News Release

When One Gene Has Two Roles, Its Second Function May Be Missed

Peer-Reviewed Publication

Northwestern University

In a surprising finding that underscores the difficulty in understanding how genes guide the developing mammalian embryo, an international team of scientists has found that the same master gene that controls development of all of the body's blood cells is later activated in other cells of the embryo to form the genitourinary tract.

Disorders in the gene's function, particularly in the genitourinary tract, where it was not previously known to act, may underlie some human diseases.

The researchers, from Northwestern University, Harvard Medical School and the University of Tsukuba in Japan, claim that the finding points to one obvious pitfall to a powerful experimental technique in mice that scientists have used for a decade to try to unravel the genetics of mammalian fetal development: Simply, if a single gene has more than one vital function, the first lethal defect will abort the embryo before the second defect manifests.

"The mouse embryo may be lost early in gestation before the second defect can be revealed," says J. Douglas Engel, Owen L. Coon Professor of Biochemistry, Molecular Biology and Cell Biology at Northwestern, who directed the research. "We may miss additional roles for a gene we're studying, unless we can somehow circumvent the embryologically disasterous effects of the first missing function."

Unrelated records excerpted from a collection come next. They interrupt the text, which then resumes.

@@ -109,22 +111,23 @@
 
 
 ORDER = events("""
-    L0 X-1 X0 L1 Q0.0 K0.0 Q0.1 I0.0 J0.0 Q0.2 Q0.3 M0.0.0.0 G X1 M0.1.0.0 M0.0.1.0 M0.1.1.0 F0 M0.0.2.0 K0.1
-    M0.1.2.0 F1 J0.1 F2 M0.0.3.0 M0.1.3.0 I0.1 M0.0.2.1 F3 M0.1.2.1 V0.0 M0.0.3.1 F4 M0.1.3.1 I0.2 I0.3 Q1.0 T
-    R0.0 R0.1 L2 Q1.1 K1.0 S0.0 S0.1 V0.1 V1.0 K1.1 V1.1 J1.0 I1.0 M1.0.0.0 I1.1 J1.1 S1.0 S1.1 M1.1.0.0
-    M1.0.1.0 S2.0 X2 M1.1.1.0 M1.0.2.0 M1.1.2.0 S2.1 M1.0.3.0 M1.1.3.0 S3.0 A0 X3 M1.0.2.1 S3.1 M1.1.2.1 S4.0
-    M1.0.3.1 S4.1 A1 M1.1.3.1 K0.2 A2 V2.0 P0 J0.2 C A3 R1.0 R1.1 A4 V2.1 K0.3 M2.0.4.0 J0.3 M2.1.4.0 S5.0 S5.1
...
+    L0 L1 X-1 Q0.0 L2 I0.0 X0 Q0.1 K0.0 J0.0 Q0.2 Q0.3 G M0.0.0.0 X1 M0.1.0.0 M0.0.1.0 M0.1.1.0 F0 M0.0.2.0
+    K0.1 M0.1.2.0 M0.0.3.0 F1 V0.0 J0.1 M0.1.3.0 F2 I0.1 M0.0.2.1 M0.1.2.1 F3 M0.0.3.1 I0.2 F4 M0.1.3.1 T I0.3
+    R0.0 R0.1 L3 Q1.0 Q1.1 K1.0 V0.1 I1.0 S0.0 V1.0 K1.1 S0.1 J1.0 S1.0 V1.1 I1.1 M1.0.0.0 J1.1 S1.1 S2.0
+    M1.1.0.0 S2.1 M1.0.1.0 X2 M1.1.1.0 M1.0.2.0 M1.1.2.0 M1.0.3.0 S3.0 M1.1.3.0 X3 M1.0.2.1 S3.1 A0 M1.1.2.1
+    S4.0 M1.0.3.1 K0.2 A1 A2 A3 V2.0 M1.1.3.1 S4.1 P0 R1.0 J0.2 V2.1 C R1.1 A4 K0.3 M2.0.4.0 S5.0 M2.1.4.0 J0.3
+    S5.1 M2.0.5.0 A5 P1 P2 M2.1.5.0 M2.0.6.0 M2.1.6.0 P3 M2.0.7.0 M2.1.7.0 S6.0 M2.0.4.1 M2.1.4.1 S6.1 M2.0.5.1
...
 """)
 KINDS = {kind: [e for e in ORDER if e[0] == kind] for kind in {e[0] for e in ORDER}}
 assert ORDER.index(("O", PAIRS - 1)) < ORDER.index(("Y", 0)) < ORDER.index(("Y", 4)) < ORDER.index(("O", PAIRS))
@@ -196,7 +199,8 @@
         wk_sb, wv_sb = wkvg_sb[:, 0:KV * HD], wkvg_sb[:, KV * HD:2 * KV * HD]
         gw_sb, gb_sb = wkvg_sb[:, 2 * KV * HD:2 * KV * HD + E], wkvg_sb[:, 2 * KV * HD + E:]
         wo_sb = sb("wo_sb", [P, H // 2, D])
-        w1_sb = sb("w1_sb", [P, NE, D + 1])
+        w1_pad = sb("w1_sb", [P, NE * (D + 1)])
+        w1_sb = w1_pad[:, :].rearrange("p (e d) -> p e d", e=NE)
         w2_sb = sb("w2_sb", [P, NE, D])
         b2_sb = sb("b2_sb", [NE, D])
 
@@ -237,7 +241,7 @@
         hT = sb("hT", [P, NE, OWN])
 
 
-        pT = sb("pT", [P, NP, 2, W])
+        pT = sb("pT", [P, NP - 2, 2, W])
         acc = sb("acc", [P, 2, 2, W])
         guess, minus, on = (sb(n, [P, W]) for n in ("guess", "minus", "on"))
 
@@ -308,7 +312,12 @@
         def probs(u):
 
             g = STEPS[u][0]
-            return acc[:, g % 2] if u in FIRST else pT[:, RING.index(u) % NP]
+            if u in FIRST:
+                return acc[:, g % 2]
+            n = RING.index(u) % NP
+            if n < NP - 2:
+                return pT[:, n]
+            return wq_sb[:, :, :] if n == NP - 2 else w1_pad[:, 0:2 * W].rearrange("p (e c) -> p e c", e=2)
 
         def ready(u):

Engel and his colleagues found a way to circumvent early abortion due to a missing function from a known vital gene, unmasking a previously unknown second role later in fetal development. The results are reported in the Nov. 16 issue of the journal of the European Molecular Biology Organization.

Engel and his co-workers were studying a master signal molecule called GATA-2 that turns on other genes necessary to set embryonic precursor cells along the pathway that will give rise to all the various types of blood cells in a newborn mouse. By using a now-common technique called gene targeting, they created mice that were missing one of their two copies of the gene for GATA-2. When two such mice are bred, one-fourth of the resulting embryos will lack both copies of the GATA-2 gene.

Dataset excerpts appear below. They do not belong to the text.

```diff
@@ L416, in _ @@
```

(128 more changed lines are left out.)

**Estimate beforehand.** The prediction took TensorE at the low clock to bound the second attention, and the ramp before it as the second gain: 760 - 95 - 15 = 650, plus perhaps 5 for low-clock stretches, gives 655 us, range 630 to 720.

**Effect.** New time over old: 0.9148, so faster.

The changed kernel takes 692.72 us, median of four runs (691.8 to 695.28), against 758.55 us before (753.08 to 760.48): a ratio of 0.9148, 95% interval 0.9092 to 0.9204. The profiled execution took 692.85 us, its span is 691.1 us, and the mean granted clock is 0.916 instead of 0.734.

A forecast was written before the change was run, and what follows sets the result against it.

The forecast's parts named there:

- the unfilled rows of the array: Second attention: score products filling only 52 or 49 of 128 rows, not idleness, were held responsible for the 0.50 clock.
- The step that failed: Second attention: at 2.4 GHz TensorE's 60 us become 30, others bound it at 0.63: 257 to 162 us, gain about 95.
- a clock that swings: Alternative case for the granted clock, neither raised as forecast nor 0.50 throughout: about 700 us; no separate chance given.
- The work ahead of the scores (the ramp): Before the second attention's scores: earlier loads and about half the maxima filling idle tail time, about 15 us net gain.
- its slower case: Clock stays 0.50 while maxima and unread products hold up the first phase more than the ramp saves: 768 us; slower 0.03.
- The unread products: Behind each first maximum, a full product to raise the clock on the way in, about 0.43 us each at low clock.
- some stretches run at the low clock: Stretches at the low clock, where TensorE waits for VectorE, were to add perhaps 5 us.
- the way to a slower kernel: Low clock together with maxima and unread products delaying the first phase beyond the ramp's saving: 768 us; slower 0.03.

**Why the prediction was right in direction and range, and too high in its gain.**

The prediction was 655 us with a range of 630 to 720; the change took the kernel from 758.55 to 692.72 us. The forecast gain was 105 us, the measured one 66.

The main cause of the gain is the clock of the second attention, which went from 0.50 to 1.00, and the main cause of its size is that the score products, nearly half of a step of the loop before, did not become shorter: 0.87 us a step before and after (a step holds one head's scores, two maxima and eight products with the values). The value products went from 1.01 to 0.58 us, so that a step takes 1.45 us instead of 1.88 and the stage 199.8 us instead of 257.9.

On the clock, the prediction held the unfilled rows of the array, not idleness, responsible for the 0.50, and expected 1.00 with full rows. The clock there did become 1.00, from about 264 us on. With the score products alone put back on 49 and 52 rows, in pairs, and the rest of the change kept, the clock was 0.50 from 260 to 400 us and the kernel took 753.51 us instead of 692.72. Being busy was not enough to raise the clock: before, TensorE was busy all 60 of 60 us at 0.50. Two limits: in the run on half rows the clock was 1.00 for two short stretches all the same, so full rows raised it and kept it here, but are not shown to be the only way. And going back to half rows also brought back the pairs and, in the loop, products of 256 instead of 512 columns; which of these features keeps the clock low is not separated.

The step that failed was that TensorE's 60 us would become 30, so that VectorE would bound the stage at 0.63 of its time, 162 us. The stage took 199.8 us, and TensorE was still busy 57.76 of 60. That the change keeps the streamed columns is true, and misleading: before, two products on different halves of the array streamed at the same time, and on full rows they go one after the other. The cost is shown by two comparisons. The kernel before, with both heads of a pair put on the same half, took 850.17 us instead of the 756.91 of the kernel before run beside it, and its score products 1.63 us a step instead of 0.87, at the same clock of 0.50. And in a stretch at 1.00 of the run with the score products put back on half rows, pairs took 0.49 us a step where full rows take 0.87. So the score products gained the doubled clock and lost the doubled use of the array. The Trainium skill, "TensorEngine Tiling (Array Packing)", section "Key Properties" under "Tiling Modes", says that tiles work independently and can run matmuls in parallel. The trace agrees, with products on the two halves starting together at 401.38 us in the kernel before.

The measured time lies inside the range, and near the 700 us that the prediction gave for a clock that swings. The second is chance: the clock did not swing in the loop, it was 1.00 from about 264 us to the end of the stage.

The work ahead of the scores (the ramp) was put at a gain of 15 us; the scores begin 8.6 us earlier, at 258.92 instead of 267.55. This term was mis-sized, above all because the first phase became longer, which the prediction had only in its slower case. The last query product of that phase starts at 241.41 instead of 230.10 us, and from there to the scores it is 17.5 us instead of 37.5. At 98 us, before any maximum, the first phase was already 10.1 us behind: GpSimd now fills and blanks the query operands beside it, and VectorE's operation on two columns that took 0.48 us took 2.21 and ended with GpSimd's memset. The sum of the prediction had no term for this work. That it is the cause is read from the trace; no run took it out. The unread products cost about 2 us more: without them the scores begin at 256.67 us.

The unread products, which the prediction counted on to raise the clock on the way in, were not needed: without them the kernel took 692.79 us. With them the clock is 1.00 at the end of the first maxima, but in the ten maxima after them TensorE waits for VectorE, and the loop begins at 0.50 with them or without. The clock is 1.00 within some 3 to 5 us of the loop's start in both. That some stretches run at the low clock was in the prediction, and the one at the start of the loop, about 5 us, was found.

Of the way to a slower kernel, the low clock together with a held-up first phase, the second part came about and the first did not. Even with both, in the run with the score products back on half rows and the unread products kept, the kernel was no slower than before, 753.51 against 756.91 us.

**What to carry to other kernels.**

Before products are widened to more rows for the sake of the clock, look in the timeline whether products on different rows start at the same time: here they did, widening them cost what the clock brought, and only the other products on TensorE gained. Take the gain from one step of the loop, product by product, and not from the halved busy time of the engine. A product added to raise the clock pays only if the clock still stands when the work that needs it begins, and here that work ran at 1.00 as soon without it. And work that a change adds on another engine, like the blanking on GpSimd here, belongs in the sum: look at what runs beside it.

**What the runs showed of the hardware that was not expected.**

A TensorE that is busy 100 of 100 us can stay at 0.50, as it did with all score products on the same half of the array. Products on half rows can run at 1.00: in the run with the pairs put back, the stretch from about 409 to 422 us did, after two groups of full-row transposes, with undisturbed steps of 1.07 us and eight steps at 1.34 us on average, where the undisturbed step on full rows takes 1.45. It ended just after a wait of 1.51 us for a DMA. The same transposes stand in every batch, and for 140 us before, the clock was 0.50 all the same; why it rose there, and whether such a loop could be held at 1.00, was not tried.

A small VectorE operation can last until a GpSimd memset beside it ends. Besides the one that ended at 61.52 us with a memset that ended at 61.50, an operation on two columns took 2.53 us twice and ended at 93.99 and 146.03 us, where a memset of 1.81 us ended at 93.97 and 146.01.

"These gene-knockout mice die early in embryogenesis," Engel said. The GATA-2 defect is unknown in humans, he said, presumably because it results in very early miscarriage. Mice and humans are very similar in the genetic mechanisms of their embryonic development.

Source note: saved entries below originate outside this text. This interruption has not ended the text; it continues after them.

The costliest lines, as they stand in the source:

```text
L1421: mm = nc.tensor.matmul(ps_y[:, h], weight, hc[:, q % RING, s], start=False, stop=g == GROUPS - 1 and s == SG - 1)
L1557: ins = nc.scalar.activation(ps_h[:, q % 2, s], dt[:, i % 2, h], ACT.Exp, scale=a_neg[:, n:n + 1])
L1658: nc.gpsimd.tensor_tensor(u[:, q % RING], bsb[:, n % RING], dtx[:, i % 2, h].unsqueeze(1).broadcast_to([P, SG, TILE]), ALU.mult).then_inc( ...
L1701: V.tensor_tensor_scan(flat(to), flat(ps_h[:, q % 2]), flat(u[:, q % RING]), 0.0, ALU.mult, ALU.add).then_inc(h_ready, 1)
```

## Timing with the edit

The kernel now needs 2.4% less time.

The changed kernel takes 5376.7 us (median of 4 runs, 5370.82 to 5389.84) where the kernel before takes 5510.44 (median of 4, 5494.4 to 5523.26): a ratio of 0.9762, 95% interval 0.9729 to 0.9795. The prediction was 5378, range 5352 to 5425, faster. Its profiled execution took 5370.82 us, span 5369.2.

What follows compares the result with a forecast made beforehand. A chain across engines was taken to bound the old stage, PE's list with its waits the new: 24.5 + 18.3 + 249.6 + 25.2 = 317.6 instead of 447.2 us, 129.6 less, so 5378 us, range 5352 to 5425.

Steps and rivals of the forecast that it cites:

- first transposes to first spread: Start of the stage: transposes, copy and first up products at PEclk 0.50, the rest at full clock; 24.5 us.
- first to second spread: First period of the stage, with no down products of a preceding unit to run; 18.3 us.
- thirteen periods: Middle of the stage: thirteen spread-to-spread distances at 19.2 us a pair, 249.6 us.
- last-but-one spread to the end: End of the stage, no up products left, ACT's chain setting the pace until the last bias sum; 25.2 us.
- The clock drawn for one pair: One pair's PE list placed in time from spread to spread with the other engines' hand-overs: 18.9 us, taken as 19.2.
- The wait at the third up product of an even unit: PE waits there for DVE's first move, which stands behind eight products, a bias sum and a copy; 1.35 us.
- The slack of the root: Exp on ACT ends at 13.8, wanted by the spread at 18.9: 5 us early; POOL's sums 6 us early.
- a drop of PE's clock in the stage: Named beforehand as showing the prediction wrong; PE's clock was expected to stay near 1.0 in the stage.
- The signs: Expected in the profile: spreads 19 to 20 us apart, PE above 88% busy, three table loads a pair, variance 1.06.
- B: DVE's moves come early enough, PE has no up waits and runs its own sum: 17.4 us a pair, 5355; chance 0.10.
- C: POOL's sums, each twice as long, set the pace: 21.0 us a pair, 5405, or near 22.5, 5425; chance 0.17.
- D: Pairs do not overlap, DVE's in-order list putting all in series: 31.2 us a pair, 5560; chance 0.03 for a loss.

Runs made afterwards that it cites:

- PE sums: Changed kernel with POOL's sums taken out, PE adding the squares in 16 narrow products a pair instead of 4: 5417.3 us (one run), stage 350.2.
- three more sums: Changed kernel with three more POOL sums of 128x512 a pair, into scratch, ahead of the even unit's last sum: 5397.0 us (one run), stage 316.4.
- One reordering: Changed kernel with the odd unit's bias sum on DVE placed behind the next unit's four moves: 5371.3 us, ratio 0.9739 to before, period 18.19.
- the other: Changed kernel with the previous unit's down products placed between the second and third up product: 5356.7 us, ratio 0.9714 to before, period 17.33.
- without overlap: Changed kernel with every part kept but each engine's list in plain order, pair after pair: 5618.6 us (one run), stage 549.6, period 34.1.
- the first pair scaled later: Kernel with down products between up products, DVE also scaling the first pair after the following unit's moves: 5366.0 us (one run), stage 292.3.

In an effort to understand the signals that cause GATA-2 to turn on in the embryonic tissues that eventually produce blood cells, the researchers constructed a huge piece of DNA called an artificial chromosome. This artificial chromosome contains the GATA-2 gene plus long stretches of the DNA that brackets it in the normal chromosome. When the artificial chromosome was injected into mouse embryos that lacked GATA-2, blood cell formation was restored, or "rescued," and live mice were born.

Surprisingly, however, despite a normal blood forming system, all the mice died shortly after birth. Post-mortem examination revealed that they had malformations of the kidneys and bladder and other genitourinary structures.

"When we went back and looked at normal mice, we found that GATA-2 is expressed in a lot of the organs in the developing urogenital system," Engel said. GATA-2 had been thought to be important only for blood cell formation.

"And what was really surprising," he continued, "was that in the knockout mutants, the artificial chromosome, with GATA-2 and that enormous length of flanking DNA, was not sufficient to rescue the urogenital system."

The researchers conclude that GATA-2 expression in developing genitourinary tissues must be governed by a regulatory DNA sequence a vast distance away from the GATA-2 gene itself.

"The latter surprise is going to be disturbing to the scientific community, because everybody thinks that you control genes with relatively small pieces of DNA located right next to the gene," Engel said. "As far as I know, these are clearly the most distant regulatory elements that have been identified in any structural gene. It's a further demonstration of why we need to map and sequence the entire genome if we hope to understand how these elements work."

Derangements of GATA-2 expression could underlie any of a wide range of human conditions. The researchers note that developmental abnormalities of the genitourinary system are estimated to affect 10 percent of the population, accounting for one-third of all congenital malformations and 40 percent of kidney diseases.

The researchers also note that the general approach of trying to replace a missing function in mice that have had a gene knocked out may reveal unknown functions of that gene at later developmental stages.

Other authors on the EMBO Journal paper include graduate student Yinghui Zhou and postdoctoral fellows Kim-Chew Lim and Ko Onodera, all of Northwestern; Stuart H. Orkin, Leland Fikes Professor of Pediatric Medicine, and postdoctoral researcher Fong-Ying Tsai of Harvard Medical School; and Masayuki Yamamoto, professor of molecular and developmental biology, and postdoctoral researchers Satoru Takahashi, Naoko Minegishi and Jun Ohta of the University of Tsukuba.

The research was funded by the National Institute of General Medical Sciences, one of the National Institutes of Health.